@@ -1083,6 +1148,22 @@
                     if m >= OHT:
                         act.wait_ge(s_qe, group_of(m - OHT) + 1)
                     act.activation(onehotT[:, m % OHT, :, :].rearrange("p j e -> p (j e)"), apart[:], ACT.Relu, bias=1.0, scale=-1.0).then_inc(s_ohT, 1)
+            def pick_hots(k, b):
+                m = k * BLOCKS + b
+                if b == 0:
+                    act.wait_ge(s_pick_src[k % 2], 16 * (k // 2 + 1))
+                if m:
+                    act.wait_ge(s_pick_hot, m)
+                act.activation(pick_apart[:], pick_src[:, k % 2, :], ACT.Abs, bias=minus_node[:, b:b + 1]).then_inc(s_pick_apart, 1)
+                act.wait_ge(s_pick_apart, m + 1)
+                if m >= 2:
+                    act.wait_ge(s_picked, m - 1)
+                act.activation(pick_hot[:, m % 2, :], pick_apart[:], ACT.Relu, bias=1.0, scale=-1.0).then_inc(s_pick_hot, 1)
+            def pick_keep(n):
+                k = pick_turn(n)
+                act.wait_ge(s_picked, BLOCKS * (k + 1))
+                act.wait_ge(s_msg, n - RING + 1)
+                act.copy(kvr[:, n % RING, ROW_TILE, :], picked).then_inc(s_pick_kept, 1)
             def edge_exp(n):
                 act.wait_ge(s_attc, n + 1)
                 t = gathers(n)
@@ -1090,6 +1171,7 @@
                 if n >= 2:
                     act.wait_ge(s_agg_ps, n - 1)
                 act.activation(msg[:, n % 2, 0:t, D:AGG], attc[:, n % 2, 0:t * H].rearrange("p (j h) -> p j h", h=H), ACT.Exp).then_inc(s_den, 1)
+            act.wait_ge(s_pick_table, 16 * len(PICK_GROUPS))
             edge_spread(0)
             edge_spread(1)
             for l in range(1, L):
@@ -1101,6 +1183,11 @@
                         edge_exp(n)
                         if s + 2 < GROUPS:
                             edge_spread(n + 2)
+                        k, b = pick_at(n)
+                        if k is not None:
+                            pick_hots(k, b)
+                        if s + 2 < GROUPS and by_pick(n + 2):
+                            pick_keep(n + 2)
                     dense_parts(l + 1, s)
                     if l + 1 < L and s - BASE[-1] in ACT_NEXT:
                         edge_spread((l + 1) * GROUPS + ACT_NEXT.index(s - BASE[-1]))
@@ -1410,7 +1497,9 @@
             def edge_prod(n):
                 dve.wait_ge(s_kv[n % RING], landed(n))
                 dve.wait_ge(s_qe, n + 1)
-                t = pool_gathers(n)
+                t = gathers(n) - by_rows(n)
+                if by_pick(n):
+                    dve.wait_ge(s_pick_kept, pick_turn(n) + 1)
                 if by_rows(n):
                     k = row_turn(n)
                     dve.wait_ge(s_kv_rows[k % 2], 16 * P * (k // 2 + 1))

*TASK STATEMENT*. Scan the data for the string "Relu" and copy each line in which it occurs.

*SOLUTION*.
                     act.activation(onehotT[:, m % OHT, :, :].rearrange("p j e -> p (j e)"), apart[:], ACT.Relu, bias=1.0, scale=-1.0).then_inc(s_ohT, 1)
+                act.activation(pick_hot[:, m % 2, :], pick_apart[:], ACT.Relu, bias=1.0, scale=-1.0).then_inc(s_pick_hot, 1)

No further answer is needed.